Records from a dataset
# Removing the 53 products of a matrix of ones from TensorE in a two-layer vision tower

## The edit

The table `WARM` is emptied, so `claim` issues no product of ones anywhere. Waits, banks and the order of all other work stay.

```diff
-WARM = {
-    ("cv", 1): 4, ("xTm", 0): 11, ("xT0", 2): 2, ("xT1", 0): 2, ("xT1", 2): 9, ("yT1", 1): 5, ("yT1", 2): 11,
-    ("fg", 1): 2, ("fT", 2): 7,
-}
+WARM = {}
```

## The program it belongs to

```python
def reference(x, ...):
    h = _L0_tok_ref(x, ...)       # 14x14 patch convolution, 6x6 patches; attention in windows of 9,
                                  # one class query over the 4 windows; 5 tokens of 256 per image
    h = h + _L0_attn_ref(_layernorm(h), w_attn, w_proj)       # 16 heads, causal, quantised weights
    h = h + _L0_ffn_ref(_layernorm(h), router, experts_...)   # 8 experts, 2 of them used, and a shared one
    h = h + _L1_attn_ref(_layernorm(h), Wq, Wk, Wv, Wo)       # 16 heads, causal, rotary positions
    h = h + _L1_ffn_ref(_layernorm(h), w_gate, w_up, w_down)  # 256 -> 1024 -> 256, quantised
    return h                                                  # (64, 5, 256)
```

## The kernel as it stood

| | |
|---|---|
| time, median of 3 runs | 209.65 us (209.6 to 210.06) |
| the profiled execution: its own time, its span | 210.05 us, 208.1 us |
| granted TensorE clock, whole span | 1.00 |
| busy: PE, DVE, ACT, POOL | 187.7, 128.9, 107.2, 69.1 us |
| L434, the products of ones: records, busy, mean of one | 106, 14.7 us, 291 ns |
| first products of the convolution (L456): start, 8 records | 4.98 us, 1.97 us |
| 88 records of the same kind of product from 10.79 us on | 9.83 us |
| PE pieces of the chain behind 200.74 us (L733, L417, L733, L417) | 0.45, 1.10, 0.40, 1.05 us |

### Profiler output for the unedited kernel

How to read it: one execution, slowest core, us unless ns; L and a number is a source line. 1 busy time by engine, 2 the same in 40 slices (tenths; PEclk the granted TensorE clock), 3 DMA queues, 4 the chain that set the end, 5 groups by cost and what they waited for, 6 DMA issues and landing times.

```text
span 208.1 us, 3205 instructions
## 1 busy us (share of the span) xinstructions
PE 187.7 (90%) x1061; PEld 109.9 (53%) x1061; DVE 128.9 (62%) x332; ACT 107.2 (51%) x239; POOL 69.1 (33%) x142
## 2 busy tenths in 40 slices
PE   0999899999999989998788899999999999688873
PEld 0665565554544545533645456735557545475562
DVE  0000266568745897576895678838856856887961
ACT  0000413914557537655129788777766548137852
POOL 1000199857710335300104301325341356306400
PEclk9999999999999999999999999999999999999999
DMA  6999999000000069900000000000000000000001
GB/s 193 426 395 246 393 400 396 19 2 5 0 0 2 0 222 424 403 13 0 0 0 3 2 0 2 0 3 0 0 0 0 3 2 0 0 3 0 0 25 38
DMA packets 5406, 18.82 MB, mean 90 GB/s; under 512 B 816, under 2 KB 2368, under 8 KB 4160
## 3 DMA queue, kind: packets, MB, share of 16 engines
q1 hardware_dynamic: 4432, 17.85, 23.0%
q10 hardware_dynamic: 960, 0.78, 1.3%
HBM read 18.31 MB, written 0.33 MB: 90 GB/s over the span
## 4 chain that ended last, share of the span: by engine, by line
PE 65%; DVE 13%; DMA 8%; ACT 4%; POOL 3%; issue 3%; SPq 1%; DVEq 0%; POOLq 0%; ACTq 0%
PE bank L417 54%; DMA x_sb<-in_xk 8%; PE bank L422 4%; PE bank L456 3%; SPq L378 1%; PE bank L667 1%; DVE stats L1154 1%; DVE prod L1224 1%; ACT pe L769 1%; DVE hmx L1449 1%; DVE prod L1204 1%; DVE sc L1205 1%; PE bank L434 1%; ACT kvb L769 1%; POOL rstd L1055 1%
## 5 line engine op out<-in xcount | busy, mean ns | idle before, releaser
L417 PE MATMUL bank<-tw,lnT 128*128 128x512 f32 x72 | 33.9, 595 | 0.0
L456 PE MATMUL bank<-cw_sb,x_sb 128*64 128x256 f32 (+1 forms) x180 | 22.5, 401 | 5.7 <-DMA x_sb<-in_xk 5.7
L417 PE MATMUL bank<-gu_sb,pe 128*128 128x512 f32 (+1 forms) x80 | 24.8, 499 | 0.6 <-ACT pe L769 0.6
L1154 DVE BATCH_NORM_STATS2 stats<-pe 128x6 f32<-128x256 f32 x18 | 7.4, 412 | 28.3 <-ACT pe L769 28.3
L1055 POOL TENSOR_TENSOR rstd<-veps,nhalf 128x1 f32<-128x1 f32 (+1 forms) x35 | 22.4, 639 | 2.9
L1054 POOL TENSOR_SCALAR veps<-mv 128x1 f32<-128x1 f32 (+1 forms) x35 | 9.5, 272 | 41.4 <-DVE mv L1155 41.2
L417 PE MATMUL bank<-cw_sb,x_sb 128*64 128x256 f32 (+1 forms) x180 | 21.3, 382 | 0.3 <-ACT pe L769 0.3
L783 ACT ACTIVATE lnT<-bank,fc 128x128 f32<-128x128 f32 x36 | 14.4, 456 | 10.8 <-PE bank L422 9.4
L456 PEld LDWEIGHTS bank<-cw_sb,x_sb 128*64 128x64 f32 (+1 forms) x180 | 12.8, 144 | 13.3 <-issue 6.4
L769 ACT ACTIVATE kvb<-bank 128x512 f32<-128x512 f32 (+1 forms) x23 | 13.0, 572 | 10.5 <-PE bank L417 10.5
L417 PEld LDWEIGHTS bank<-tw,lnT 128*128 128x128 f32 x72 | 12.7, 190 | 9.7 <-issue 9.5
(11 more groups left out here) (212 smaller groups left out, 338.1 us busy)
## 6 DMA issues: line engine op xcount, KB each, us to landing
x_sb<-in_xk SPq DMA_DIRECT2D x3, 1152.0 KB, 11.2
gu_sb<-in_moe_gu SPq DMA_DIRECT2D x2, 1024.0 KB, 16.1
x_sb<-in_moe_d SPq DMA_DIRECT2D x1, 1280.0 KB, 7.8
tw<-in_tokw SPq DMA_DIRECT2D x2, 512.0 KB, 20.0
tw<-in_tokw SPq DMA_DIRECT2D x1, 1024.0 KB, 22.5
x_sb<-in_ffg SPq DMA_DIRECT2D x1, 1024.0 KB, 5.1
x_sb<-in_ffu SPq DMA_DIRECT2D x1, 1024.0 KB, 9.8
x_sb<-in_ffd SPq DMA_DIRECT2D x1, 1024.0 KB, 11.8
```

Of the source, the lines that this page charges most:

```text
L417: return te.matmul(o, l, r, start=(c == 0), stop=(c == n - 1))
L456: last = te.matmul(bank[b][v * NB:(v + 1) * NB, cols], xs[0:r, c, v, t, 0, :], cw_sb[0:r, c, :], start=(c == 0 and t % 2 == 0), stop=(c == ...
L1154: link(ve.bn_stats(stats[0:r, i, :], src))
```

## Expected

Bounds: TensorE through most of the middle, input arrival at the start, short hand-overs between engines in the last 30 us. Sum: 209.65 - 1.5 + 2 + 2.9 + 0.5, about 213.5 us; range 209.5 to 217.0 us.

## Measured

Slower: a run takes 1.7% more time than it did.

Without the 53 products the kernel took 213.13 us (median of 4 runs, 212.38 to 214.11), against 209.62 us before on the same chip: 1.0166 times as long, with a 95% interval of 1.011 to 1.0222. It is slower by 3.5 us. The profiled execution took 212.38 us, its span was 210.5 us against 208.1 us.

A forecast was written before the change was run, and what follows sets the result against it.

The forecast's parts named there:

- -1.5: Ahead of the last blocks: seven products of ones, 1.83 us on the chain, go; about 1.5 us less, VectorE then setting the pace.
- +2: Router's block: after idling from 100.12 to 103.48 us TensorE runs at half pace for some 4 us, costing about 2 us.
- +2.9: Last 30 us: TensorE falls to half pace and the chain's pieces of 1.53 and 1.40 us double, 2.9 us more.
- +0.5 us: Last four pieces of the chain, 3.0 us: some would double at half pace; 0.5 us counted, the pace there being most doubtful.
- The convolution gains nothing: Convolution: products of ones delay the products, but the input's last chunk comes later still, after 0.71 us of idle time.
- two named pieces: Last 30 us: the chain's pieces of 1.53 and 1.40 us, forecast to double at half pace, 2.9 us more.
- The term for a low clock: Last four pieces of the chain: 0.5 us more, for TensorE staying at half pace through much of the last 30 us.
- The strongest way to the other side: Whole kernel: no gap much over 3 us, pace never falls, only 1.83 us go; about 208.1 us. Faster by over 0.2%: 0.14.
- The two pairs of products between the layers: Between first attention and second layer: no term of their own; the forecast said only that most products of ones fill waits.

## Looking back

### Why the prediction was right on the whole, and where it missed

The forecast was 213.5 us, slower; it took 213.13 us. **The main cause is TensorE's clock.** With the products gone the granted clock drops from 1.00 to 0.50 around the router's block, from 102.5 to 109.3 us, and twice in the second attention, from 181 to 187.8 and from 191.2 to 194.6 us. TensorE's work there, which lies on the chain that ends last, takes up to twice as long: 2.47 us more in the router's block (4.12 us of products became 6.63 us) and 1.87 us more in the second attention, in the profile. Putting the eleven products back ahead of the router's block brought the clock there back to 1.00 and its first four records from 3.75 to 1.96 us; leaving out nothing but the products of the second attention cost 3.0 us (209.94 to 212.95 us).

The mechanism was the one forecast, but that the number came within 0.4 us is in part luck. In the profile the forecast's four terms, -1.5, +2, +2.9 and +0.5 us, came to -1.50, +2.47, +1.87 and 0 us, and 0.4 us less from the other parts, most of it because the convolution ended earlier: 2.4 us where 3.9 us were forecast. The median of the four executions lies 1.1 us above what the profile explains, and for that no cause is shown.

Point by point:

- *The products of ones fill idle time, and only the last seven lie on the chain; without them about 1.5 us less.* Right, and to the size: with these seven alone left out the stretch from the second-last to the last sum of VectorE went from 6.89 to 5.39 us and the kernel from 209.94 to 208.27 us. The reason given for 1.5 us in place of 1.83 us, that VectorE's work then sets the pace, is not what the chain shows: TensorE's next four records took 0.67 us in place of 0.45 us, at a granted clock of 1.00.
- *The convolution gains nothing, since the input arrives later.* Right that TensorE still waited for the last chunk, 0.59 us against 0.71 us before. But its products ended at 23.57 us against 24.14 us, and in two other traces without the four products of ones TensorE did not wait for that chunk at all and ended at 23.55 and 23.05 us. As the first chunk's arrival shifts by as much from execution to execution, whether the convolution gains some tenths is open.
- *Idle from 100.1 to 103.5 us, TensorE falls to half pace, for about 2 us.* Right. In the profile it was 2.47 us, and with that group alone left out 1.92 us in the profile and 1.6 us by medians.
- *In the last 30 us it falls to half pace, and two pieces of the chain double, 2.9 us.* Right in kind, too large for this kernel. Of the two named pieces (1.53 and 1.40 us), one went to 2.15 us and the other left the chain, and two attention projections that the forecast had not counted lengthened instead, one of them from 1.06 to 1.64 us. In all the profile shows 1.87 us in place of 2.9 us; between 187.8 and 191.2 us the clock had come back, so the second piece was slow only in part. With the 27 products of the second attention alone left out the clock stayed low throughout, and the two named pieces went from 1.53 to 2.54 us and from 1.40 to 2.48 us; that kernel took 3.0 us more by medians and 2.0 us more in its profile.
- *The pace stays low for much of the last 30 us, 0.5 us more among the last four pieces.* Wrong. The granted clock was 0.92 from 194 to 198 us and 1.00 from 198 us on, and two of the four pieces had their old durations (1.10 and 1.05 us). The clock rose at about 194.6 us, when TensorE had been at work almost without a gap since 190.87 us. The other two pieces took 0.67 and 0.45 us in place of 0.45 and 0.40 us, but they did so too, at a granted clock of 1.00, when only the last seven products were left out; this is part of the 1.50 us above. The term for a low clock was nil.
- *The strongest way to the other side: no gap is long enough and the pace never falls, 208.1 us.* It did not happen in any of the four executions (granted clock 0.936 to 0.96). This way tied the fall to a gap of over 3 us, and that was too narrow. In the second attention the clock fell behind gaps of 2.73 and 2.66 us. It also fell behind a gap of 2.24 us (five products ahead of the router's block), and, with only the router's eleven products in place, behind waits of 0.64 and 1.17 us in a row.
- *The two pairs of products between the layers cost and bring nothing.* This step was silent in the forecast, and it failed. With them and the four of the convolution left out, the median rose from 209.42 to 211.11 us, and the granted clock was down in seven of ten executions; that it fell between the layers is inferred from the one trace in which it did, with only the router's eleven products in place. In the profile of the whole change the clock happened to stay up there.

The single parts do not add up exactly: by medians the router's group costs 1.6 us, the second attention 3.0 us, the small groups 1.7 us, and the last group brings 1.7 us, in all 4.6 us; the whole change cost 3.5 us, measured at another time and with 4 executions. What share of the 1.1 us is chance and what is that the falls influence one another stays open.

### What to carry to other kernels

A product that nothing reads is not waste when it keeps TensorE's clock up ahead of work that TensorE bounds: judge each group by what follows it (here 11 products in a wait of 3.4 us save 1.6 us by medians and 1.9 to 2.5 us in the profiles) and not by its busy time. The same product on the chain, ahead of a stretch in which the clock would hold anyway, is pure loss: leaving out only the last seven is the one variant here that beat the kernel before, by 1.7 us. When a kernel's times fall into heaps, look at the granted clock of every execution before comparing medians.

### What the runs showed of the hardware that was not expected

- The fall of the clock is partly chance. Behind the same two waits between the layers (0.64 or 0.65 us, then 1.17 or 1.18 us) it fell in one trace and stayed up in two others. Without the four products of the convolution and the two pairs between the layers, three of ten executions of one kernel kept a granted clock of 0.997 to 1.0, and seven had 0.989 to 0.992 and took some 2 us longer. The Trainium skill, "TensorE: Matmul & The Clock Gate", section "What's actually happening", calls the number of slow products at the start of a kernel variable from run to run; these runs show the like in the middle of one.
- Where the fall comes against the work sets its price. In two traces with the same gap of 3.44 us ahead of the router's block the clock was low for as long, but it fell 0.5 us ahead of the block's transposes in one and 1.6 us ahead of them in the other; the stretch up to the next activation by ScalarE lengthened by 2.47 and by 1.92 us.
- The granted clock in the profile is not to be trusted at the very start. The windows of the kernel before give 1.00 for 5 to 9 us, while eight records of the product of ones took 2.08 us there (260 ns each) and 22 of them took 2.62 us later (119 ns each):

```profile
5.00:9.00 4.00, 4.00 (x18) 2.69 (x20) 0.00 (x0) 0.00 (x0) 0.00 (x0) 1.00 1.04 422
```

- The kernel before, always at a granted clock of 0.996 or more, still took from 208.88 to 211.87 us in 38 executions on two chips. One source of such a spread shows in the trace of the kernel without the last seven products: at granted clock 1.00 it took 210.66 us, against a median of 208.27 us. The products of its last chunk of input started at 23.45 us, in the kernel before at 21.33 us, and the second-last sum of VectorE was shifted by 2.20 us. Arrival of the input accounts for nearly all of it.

§ Task goal: Quote the data above from the line containing "## The program it belongs to" to the line containing "107.2, 69.1 us |", inclusive, and stop.

§ Written answer:
## The program it belongs to

```python
def reference(x, ...):
    h = _L0_tok_ref(x, ...)       # 14x14 patch convolution, 6x6 patches; attention in windows of 9,
                                  # one class query over the 4 windows; 5 tokens of 256 per image
    h = h + _L0_attn_ref(_layernorm(h), w_attn, w_proj)       # 16 heads, causal, quantised weights
    h = h + _L0_ffn_ref(_layernorm(h), router, experts_...)   # 8 experts, 2 of them used, and a shared one
    h = h + _L1_attn_ref(_layernorm(h), Wq, Wk, Wv, Wo)       # 16 heads, causal, rotary positions
    h = h + _L1_ffn_ref(_layernorm(h), w_gate, w_up, w_down)  # 256 -> 1024 -> 256, quantised
    return h                                                  # (64, 5, 256)
```

## The kernel as it stood

| | |
|---|---|
| time, median of 3 runs | 209.65 us (209.6 to 210.06) |
| the profiled execution: its own time, its span | 210.05 us, 208.1 us |
| granted TensorE clock, whole span | 1.00 |
| busy: PE, DVE, ACT, POOL | 187.7, 128.9, 107.2, 69.1 us |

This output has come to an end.